Bei mir hat es zwar nur für 1,75 gereicht, aber ein sicheres Auftreten mit geradem Rücken und die Schultern etwas in die Breite das signalisiert schon „komme mir nicht zu nahe“ 🙂
LG Mona

12 Jahre zuvor

Undertaker,

die rabenschwarze Blühmeranz deiner Sprache kann nur in einer Friedhofsgärtnerei wurzeln. Ich schwelge unter deinen blindfunzeligen Latüchten über die alzheimersche Rollatorgrenze geradewegs zum Happi End unter Brüders.
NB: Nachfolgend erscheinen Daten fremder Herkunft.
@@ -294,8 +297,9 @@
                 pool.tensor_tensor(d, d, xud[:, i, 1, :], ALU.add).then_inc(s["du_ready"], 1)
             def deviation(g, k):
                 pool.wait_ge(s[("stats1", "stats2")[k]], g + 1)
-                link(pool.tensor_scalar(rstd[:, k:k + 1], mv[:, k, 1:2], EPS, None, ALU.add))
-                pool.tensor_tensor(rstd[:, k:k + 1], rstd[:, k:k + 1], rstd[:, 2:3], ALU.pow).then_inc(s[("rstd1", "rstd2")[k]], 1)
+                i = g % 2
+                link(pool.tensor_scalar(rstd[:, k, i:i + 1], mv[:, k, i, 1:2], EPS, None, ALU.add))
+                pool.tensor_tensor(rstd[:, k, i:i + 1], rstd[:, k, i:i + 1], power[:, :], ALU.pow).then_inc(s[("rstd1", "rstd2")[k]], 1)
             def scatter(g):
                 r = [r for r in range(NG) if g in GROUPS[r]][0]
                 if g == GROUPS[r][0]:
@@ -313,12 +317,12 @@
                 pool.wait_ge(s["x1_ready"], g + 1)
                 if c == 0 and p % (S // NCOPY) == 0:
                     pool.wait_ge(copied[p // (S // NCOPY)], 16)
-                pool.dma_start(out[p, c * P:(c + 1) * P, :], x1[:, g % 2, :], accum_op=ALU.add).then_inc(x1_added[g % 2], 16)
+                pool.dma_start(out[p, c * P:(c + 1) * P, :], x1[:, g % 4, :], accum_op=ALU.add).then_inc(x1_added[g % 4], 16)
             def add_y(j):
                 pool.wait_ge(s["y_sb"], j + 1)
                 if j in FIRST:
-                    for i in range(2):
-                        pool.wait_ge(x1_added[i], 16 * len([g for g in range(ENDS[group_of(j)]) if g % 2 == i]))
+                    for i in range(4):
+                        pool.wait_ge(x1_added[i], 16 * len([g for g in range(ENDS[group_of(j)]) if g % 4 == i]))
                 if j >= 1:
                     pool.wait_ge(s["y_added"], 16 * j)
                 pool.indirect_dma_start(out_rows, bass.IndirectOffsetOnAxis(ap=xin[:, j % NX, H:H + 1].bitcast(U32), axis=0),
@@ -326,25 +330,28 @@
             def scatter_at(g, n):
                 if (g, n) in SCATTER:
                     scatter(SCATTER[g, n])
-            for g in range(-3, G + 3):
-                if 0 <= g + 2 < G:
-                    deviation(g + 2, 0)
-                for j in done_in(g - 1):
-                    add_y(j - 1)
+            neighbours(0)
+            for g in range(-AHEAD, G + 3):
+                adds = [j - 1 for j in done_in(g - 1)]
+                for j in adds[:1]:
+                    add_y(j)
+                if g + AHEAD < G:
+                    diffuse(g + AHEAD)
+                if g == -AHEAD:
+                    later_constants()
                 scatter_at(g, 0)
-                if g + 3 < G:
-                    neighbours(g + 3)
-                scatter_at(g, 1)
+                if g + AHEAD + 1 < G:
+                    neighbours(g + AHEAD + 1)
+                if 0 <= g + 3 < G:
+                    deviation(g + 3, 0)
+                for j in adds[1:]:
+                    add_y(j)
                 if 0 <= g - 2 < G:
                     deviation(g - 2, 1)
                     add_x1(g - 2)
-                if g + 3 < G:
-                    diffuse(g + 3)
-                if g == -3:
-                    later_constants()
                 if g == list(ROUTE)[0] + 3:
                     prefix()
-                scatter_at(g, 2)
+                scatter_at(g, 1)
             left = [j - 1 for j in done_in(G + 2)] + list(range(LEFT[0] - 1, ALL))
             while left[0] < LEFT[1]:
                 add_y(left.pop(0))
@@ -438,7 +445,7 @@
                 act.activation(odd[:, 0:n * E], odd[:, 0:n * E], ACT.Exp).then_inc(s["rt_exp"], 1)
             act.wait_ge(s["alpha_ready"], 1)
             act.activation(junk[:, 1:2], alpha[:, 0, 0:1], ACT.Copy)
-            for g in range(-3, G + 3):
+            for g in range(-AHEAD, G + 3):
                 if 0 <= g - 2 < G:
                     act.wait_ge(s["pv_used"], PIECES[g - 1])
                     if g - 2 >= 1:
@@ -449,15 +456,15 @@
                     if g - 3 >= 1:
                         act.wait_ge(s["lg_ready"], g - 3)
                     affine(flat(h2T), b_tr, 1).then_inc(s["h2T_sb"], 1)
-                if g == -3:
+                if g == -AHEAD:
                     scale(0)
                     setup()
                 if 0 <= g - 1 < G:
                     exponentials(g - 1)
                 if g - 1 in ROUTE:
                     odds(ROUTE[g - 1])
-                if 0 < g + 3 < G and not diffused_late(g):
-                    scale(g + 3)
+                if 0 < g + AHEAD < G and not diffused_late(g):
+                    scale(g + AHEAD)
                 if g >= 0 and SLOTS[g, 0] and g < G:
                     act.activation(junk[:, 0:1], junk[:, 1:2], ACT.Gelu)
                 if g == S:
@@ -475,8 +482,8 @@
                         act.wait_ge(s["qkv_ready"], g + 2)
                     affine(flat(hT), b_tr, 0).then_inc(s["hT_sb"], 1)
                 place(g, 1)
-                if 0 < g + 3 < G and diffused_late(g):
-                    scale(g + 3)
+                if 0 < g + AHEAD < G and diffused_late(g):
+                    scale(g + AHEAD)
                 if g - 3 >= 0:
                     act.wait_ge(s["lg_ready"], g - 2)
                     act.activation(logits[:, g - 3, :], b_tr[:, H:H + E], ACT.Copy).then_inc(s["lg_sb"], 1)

Glücklicherweise findet sich die finale Bestimmung der belegten Teigmahlzeit in den hungrigen Mäulern deiner Kinder und nicht auf dem Schädel des südosteuropäischen Suchtopfers.

Ohne Blutdruck biste gesund – hoffentlich bleibste das auch!

Bakenfalter

P.
12 Jahre zuvor

Ich wollt noch was schreiben … habe allerdings, da auch ich einen Blutdruck habe, gerade etwas Angst um meine Gesundheit und überlege, ob ich schnell noch den Notdienst besuchen sollte.
Aber ehrlich – in der Situation im dunkeln mit so einem Typen auf der Straße wäre ich auch nicht wirklich glücklich gewesen. Zum Glück gab’s den Wein dazu.

ein anderer Stefan
12 Jahre zuvor

Hah! Endlich war der üblicherweise furchtbare Rotwein aus der Pizzeria mal zu was nütze 😉 (Jedenfalls, wenn ich an die Sorte „Rotwein“ denke, die es üblicherweise geschenkt dazu gibt…)

12 Jahre zuvor

Also Moment mal- noch mal für Blondie zum mitschreiben- ist man ohne Blutdruck nicht tot?

12 Jahre zuvor

@chisa
nicht unbedingt, aber fast.
Es kommt in Arztserien jedenfalls immer sehr gut, wenn der Anästhesist dramatisch sagt: „Wir haben keinen Blutdruck mehr!“ Dann wird’s immer hektisch im OP …

Mephistophelia
12 Jahre zuvor

Jetzt hast Du nicht nur Rücken und Blutdruck, sondern auch noch Alkohol. Wenn das Frau Wirnbeimer-Rüsselneif erfährt… 😉

Slow Motion
12 Jahre zuvor

Ohne Blutdruck ist man gesund? Das müsste man mal einem Kardiologen sagen.